Discussion in 'privacy technology' started by wod, Oct 4, 2010.

Thread Status:
Not open for further replies.
  1. caspian
    Offline

    caspian Registered Member

    Since the 60's?? Wow! I would have NEVER guessed that in a million years. And the cloud cover is an interesting thought too. I recently went on a trip and tried to use my Iphone to get directions via GPS and it would not work because of the rain.
  2. caspian
    Offline

    caspian Registered Member

  3. lotuseclat79
    Online

    lotuseclat79 Registered Member

    Hi caspian,

    Not exactly, as I understand the issue - please correct me if my reasoning is wrong and tell us why! If the router's mac address can be changed, then it will broadcast the spoofed mac address which is not changed in the hardware's firmware permanently.
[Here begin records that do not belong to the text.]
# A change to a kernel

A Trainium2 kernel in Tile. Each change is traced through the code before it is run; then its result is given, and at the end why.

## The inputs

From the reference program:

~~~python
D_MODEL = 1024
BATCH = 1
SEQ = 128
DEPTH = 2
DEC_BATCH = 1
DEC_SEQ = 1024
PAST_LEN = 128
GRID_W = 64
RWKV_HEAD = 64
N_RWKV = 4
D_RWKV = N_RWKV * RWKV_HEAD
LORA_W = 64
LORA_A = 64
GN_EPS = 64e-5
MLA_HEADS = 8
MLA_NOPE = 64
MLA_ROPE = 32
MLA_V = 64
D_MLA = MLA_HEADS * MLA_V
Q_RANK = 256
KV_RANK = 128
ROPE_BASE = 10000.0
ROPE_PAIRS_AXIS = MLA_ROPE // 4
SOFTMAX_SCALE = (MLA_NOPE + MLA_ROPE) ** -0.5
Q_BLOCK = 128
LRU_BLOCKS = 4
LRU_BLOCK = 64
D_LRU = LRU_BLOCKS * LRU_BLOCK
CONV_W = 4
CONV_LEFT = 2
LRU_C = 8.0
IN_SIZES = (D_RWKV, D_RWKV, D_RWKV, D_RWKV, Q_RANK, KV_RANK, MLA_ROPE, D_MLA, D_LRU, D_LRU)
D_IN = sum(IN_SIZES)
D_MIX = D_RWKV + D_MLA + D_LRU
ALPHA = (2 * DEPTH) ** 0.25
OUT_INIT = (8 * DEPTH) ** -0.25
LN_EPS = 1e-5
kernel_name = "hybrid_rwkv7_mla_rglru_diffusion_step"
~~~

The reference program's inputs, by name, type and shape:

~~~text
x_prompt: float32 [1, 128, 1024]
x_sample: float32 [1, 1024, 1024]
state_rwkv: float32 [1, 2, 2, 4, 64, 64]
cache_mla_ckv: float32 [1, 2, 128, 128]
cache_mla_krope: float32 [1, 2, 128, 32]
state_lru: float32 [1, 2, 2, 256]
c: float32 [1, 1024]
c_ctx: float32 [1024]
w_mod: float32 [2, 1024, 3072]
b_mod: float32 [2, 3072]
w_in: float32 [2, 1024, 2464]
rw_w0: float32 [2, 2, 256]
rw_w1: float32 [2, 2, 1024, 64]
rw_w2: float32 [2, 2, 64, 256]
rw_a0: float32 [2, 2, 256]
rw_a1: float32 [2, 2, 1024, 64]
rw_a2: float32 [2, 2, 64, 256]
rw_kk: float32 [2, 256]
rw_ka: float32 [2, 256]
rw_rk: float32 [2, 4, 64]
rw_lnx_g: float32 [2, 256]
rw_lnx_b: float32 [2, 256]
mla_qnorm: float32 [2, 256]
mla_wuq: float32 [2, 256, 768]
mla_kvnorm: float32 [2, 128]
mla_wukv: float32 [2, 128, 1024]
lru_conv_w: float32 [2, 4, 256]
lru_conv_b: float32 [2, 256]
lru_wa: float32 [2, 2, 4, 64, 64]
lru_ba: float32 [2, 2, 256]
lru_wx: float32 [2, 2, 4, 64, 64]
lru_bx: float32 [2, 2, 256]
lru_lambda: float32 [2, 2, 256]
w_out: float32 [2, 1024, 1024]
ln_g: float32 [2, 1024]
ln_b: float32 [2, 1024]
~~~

For that session, the mac address will remain spoofed until it is either re-spoofed, or comes back to nominal factory specs of the NIC card in the firmware, e.g. power reboot.

    That said, I suppose that the router's geolocation can still be compromised, but the plausible deniability against the factory specs should hold regarding the mac address that could be logged elsewhere remotely. Regarding the geolocation, since the author of that post (at the link) you referenced, used Javascript to probe the router's mac address - how that was done is a question without the code and whether the mac address was accessed in the router's memory or if there is a way to get the factory installed firmware version of the mac address using some other interface - I don't know without seeing the router's specifications, documentation, etc. and the Javascript code the author ran to get it.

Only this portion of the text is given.